::: Extracted data
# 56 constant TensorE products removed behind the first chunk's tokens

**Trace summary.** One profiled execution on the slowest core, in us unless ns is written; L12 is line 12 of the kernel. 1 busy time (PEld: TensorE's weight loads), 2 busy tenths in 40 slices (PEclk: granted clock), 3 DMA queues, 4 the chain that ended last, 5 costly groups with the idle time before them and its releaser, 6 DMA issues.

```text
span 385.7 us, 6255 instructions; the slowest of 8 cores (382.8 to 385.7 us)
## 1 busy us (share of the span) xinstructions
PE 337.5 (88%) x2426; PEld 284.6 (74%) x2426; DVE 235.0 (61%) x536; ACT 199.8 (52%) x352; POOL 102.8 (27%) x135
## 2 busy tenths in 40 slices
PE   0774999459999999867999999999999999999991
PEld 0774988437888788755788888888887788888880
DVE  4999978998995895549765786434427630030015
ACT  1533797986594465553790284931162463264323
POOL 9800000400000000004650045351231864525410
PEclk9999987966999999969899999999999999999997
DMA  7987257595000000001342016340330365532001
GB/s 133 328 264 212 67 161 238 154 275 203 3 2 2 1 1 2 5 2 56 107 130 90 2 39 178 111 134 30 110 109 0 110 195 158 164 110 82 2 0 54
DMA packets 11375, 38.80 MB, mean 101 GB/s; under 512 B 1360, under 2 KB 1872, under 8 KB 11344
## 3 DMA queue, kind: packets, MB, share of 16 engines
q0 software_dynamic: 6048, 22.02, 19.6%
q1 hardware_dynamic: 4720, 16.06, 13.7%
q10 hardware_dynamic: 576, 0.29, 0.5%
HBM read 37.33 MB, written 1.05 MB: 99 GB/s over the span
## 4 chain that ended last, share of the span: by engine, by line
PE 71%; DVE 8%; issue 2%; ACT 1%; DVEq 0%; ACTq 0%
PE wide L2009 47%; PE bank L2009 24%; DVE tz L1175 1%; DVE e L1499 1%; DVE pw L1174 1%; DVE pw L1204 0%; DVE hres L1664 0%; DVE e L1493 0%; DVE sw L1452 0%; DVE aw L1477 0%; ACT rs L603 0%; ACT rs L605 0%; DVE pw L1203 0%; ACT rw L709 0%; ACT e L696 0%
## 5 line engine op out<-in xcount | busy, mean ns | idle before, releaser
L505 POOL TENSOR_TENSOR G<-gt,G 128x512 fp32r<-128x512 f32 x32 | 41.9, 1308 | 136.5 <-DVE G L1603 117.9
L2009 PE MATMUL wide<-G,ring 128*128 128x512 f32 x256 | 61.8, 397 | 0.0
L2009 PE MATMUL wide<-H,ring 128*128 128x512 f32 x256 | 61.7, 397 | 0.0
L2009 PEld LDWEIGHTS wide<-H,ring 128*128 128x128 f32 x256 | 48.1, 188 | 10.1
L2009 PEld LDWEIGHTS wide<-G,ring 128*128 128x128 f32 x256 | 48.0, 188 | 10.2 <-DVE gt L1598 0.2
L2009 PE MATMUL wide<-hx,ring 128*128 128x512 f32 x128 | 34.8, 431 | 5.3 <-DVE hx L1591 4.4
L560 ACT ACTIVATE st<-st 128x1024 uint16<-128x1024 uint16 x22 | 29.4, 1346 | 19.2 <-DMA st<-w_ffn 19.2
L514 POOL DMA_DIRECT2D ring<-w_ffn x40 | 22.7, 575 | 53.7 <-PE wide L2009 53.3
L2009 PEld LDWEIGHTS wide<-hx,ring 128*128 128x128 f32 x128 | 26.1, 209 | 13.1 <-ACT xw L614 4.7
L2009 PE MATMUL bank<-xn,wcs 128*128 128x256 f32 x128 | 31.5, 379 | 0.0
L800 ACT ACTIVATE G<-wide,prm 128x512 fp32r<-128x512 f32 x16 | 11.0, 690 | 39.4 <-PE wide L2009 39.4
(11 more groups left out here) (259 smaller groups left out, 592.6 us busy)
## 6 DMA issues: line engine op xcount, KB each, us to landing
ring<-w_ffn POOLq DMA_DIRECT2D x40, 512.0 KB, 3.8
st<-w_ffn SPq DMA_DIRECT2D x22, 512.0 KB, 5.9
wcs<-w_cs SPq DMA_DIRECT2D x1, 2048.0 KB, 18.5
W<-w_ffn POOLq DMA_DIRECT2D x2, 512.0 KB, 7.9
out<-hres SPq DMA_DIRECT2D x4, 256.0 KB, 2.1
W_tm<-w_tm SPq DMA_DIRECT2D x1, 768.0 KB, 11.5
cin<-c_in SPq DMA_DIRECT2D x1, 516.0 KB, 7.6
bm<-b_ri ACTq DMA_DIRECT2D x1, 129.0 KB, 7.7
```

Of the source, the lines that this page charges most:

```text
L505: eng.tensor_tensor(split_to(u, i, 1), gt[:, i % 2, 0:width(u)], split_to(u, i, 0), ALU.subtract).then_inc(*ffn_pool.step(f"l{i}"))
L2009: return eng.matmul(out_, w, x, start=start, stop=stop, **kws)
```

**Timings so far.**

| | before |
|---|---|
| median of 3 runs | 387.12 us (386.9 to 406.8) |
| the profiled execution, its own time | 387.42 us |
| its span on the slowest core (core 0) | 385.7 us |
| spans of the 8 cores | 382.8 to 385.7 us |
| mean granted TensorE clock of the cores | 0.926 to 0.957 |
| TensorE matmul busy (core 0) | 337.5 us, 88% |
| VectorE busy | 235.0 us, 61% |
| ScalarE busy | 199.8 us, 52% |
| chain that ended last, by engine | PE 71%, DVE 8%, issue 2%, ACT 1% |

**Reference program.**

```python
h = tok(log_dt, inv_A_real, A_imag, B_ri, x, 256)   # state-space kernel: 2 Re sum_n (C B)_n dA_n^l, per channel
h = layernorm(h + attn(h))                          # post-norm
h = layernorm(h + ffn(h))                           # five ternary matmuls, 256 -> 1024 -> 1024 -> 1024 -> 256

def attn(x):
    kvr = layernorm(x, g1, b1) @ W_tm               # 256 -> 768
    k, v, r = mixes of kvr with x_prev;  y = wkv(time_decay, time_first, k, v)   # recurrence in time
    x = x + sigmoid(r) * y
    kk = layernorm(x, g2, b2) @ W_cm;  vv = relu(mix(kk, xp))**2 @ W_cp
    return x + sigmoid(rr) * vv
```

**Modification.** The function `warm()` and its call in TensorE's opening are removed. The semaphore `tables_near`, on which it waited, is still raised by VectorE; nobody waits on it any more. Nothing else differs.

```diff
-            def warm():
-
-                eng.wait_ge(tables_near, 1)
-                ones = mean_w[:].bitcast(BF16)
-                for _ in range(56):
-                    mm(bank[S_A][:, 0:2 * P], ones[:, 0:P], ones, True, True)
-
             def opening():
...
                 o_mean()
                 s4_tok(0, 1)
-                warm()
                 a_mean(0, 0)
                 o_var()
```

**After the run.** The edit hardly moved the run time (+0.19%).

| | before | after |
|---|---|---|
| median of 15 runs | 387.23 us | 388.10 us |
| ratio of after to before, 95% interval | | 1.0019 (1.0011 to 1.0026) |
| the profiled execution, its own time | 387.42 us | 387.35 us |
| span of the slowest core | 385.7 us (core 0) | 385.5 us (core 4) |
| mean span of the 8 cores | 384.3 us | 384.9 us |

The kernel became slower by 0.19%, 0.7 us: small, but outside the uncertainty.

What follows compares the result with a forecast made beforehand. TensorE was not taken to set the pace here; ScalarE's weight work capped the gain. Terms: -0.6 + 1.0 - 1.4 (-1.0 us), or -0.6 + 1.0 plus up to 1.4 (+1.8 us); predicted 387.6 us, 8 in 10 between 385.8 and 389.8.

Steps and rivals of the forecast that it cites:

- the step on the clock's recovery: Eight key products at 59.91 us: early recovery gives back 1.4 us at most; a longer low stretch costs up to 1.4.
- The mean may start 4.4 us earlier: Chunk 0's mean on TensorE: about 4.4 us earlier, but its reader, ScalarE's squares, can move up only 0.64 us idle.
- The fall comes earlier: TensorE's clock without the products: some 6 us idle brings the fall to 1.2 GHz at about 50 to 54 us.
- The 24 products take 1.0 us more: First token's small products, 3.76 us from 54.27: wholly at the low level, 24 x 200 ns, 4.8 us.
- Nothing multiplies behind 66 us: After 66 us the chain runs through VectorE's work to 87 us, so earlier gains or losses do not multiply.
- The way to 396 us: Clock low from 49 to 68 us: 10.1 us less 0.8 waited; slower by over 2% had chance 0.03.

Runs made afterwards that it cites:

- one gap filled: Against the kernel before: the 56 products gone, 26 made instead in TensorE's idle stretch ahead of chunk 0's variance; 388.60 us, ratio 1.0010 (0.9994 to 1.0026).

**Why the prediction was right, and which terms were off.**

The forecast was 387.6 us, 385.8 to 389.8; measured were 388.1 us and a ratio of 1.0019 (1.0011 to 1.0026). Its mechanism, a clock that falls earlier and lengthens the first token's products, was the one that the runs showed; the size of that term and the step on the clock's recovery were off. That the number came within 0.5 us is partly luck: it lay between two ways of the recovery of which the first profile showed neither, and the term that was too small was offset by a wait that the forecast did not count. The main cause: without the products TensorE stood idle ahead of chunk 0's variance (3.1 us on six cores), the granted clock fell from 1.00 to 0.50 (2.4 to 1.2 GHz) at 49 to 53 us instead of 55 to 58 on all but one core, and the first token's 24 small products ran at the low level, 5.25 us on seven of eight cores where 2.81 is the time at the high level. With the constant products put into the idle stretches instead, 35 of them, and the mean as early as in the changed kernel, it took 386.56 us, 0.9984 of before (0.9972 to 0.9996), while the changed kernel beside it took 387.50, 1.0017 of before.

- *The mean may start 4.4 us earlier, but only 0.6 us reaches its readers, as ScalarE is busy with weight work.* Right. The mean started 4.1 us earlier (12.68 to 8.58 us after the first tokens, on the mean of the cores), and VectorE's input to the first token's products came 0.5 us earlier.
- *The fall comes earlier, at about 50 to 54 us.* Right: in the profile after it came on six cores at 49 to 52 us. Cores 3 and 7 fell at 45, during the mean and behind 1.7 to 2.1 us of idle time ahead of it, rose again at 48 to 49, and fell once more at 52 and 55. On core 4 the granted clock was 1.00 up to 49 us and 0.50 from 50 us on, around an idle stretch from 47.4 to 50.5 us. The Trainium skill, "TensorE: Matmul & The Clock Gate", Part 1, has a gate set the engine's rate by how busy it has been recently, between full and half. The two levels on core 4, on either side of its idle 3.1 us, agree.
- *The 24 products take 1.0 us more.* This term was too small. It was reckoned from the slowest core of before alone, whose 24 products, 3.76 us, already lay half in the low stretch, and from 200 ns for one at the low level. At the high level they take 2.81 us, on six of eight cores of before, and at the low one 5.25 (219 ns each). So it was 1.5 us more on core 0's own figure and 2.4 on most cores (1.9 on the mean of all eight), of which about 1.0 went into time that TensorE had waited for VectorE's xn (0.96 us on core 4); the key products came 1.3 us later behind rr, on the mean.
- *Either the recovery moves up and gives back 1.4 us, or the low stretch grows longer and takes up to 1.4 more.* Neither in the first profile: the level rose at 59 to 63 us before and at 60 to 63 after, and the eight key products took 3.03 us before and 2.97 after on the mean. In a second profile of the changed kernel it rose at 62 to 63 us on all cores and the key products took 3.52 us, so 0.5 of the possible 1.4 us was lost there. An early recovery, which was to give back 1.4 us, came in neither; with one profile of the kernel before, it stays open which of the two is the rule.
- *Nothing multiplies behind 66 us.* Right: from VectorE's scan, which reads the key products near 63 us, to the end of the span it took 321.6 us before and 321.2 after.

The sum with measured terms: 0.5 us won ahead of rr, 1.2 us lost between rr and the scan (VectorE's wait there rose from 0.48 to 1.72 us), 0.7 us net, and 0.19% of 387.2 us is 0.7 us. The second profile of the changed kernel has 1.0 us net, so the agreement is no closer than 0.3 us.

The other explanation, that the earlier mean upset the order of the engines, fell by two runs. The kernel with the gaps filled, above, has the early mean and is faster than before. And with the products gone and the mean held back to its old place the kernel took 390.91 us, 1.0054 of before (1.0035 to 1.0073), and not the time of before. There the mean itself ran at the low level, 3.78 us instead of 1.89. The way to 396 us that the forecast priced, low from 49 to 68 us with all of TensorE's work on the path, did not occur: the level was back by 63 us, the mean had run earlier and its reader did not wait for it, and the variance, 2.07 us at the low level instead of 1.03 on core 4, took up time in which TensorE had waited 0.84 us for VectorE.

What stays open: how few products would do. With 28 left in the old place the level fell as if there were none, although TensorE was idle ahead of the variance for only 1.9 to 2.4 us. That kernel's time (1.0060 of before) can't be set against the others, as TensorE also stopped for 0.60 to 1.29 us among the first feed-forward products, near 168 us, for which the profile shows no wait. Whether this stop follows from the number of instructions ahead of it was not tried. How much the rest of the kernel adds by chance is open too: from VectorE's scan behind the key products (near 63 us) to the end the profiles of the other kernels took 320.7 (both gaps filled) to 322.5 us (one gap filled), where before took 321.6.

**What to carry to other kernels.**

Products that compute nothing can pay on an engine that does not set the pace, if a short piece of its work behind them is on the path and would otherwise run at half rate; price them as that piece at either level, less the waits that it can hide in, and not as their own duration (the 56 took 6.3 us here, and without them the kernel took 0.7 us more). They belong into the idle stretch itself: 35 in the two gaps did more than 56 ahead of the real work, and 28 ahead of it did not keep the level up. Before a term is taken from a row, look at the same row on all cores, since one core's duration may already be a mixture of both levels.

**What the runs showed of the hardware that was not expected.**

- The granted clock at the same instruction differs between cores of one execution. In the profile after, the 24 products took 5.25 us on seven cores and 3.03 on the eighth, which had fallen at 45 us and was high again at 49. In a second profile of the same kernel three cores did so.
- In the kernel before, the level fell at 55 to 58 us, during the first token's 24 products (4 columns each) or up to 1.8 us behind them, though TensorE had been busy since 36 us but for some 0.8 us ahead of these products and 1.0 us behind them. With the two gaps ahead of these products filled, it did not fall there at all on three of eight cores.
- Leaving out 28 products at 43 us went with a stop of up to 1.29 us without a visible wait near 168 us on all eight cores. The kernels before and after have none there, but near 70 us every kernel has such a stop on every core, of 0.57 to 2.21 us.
::::::
[What the exercise asks] Which of the lines in the data contain the string "removed"? Return each one.

[Your response]
# 56 constant TensorE products removed behind the first chunk's tokens
**Modification.** The function `warm()` and its call in TensorE's opening are removed. The semaphore `tables_near`, on which it waited, is still raised by VectorE; nobody waits on it any more. Nothing else differs.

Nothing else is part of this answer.